Полнолуние. Огромная, желтая, пятнистая луна то прячется в облаках, то выглядывает из-за них кокетливо. А внизу, на пустынной улице, горят желтые, зеленые и красные огни светофоров.
Сижу в своей мансарде на даче. Предо мною на листе бумаги стихотворение, написанное лет 5 тому назад. Оно не вышло. Оно плохое. Мне хочется сделать его получше, но у меня это не получается.

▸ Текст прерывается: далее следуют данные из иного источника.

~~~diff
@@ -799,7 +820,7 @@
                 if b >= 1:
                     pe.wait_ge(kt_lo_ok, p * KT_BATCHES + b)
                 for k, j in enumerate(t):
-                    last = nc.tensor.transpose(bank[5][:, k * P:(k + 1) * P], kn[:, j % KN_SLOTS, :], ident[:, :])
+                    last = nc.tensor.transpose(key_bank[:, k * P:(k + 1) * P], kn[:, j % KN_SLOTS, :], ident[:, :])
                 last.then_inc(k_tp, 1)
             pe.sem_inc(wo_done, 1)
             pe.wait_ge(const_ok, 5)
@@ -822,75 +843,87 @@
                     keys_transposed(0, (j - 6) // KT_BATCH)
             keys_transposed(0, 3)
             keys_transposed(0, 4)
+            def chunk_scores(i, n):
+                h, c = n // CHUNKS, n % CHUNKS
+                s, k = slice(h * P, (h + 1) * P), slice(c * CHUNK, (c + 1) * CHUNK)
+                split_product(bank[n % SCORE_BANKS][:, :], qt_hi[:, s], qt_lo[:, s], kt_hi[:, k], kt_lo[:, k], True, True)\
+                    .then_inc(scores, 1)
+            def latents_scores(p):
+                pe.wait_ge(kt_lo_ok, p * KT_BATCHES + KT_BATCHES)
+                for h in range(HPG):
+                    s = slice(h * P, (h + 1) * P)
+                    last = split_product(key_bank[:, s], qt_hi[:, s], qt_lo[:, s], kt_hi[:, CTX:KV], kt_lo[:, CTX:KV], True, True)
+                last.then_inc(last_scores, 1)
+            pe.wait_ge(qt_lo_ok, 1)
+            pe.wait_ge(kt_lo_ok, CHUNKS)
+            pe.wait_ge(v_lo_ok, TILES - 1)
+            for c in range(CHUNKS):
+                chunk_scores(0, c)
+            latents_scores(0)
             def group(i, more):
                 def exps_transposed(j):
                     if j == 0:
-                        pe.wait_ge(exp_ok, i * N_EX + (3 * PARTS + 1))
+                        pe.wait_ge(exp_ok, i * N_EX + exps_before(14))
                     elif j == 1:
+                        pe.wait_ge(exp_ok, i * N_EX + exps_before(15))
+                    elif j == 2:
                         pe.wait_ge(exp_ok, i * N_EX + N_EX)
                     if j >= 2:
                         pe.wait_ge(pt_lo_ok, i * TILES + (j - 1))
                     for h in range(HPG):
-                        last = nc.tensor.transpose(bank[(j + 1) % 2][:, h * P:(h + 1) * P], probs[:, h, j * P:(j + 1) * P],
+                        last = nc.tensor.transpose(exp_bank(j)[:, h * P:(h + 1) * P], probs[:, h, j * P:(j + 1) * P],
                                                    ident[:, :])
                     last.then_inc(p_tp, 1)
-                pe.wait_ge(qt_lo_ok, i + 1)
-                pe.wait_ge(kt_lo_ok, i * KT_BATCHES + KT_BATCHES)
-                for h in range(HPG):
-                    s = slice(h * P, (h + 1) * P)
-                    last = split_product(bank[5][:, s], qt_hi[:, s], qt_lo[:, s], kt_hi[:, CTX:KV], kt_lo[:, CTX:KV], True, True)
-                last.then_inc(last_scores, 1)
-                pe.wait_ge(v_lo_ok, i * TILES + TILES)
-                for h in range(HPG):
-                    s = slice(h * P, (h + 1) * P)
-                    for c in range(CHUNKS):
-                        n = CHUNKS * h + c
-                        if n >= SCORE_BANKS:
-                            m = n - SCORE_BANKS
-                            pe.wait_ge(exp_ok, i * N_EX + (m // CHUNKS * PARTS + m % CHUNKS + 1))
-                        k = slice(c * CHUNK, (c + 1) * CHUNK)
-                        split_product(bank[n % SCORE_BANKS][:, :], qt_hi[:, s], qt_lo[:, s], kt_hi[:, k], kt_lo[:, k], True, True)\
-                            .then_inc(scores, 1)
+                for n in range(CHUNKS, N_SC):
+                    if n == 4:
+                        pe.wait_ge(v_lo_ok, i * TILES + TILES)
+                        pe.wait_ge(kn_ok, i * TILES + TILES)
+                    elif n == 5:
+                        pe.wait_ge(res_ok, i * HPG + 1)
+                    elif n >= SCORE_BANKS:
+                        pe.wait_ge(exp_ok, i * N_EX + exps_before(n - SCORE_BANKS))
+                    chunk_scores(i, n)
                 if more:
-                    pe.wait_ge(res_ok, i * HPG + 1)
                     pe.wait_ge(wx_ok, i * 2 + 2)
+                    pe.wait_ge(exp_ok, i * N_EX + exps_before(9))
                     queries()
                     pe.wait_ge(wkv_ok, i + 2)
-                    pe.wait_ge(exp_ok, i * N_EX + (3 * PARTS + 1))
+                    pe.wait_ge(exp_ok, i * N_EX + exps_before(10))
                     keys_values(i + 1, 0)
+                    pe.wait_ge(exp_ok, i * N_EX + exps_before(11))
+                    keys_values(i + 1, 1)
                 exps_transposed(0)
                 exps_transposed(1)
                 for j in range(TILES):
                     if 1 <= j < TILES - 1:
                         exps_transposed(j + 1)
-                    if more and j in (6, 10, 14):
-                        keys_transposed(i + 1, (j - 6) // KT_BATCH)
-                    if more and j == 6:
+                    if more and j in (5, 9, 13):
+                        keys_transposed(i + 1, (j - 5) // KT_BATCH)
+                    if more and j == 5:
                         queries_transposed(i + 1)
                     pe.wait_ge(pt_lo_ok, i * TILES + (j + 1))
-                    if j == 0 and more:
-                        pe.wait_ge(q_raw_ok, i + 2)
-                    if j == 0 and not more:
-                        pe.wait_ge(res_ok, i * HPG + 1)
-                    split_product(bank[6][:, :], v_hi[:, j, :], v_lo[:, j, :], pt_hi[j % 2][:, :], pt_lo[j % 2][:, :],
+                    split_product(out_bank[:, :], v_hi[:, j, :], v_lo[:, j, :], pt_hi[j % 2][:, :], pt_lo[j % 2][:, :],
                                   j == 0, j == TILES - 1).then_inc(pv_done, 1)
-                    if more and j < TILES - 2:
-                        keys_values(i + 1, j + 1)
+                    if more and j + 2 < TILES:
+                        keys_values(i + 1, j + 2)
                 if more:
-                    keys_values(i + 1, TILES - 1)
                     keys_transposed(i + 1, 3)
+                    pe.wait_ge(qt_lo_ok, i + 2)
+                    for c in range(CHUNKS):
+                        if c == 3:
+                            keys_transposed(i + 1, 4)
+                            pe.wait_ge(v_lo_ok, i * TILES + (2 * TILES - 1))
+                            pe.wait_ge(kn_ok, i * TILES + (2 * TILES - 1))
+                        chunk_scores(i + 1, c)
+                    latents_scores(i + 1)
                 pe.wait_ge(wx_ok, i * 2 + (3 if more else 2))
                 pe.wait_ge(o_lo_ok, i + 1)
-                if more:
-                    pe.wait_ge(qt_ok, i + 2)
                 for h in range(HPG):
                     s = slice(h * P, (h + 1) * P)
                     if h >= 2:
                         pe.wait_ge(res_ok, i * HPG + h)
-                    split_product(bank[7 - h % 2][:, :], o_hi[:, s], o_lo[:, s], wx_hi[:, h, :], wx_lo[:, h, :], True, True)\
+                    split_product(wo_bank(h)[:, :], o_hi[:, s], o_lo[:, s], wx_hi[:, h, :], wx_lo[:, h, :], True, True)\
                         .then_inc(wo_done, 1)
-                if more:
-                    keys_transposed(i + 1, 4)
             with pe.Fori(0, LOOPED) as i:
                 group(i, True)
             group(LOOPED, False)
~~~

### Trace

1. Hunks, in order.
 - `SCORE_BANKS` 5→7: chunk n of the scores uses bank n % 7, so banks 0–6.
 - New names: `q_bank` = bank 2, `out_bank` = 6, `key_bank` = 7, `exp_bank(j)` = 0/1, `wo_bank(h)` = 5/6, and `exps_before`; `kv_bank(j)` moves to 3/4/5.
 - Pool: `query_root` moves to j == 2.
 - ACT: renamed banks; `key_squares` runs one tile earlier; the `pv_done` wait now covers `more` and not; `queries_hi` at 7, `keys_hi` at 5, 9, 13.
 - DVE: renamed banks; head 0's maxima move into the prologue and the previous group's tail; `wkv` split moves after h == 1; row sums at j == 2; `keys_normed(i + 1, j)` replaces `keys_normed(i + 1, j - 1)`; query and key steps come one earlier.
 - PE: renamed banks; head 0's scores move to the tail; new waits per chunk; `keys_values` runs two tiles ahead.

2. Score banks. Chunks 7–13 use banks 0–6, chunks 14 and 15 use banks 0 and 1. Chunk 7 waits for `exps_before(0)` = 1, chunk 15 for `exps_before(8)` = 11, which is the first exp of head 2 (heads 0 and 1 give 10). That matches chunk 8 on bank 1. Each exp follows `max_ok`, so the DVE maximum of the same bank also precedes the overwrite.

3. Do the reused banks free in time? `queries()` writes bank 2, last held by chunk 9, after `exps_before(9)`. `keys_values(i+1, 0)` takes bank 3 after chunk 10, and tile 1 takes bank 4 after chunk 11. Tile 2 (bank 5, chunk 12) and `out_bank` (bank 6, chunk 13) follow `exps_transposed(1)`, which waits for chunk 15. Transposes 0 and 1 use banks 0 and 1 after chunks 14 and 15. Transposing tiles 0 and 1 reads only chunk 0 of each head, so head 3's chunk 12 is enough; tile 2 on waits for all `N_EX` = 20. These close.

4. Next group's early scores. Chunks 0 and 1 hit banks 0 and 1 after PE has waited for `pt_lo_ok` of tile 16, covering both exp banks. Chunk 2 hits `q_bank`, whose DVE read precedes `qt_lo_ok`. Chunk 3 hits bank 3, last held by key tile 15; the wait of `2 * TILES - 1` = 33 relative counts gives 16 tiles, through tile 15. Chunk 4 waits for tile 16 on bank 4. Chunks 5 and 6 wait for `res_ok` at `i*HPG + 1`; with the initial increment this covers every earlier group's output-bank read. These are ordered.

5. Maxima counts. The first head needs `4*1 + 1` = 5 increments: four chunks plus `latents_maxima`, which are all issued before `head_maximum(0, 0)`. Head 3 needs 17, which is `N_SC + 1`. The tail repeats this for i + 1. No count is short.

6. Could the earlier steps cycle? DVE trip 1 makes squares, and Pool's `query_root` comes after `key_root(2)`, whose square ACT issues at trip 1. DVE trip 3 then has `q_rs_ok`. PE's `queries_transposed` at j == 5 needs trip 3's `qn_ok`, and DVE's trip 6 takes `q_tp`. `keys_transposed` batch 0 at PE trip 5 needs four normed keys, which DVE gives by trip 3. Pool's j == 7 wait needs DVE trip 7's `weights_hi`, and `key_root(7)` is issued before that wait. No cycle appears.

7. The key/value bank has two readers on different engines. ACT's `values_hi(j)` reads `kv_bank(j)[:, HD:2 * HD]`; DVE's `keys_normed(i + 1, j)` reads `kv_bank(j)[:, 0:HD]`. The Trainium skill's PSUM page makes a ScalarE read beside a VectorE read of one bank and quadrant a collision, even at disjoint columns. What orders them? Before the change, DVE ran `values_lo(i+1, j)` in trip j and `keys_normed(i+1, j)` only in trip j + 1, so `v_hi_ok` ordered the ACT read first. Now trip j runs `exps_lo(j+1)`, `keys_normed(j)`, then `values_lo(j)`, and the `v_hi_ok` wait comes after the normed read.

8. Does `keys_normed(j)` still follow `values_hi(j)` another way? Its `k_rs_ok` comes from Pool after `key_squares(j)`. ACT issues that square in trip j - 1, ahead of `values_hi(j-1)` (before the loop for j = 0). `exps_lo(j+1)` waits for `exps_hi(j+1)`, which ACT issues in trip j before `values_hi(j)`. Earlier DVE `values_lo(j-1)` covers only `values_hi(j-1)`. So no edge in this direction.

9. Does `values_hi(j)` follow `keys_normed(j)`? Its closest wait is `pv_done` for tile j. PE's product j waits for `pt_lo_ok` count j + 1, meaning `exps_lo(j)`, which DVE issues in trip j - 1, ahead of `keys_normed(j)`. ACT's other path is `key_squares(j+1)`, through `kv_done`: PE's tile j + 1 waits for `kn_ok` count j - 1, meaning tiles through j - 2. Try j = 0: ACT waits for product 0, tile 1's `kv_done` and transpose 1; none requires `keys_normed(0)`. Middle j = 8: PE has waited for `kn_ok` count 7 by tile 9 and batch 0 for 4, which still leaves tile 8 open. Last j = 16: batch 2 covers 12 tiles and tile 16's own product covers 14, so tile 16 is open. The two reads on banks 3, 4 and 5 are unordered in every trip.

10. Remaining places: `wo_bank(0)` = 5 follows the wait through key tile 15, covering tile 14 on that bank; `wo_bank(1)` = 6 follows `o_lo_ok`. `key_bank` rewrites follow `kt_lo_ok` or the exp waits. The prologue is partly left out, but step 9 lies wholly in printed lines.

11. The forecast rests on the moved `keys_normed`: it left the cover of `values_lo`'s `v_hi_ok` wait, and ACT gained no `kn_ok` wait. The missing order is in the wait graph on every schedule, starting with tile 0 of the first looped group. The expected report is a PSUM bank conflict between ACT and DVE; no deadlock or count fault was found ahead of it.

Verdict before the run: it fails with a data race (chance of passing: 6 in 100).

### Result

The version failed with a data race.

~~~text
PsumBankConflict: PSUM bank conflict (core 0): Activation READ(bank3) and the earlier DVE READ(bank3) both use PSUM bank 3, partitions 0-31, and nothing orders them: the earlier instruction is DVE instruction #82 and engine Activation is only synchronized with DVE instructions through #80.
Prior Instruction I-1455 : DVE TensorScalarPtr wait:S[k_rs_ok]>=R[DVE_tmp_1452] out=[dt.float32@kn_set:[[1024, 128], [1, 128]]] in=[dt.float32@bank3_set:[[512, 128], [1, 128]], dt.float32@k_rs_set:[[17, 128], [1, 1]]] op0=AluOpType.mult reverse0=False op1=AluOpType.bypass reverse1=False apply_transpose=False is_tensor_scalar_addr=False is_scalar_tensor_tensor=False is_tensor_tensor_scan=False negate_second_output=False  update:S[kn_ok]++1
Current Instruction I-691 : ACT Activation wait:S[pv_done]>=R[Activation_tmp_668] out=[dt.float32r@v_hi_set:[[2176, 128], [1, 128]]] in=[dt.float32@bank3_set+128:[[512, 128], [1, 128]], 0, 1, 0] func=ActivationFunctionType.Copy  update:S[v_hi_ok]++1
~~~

По листу движется маленькая «шагающая» гусеница. Наблюдаю, как ловко она шагает. «Сколь изобретательна матушка-природа!» – думаю с умилением. Но стихотворение у меня не получается. Старею. Исписался. Устал.
Одинокий муравей живо бежит по тропинке. Он тащит что-то маленькое и беленькое, какую-то чешуйку или кусок цветочного лепестка. Провожаю его глазами. И вдруг захлестывает меня приступ беспощадной тоски. Вот так и я бегу всю жизнь по какой-то тропинке. Вот так и я что-то куда-то зачем-то тащу.
Зашел в «Неву» поболтать с Борисом Д.
– Чего же ты тянешь? – сказал он… – Тащи скорее роман! К чему эти сомнения? Ты же писатель! Написал – надо печатать! И стихи для следующей публикации тоже тащи, не медли!
Блаженство тихой, беспечной, ленивой жизни в летнем, размягшем от тепла и довольства городе.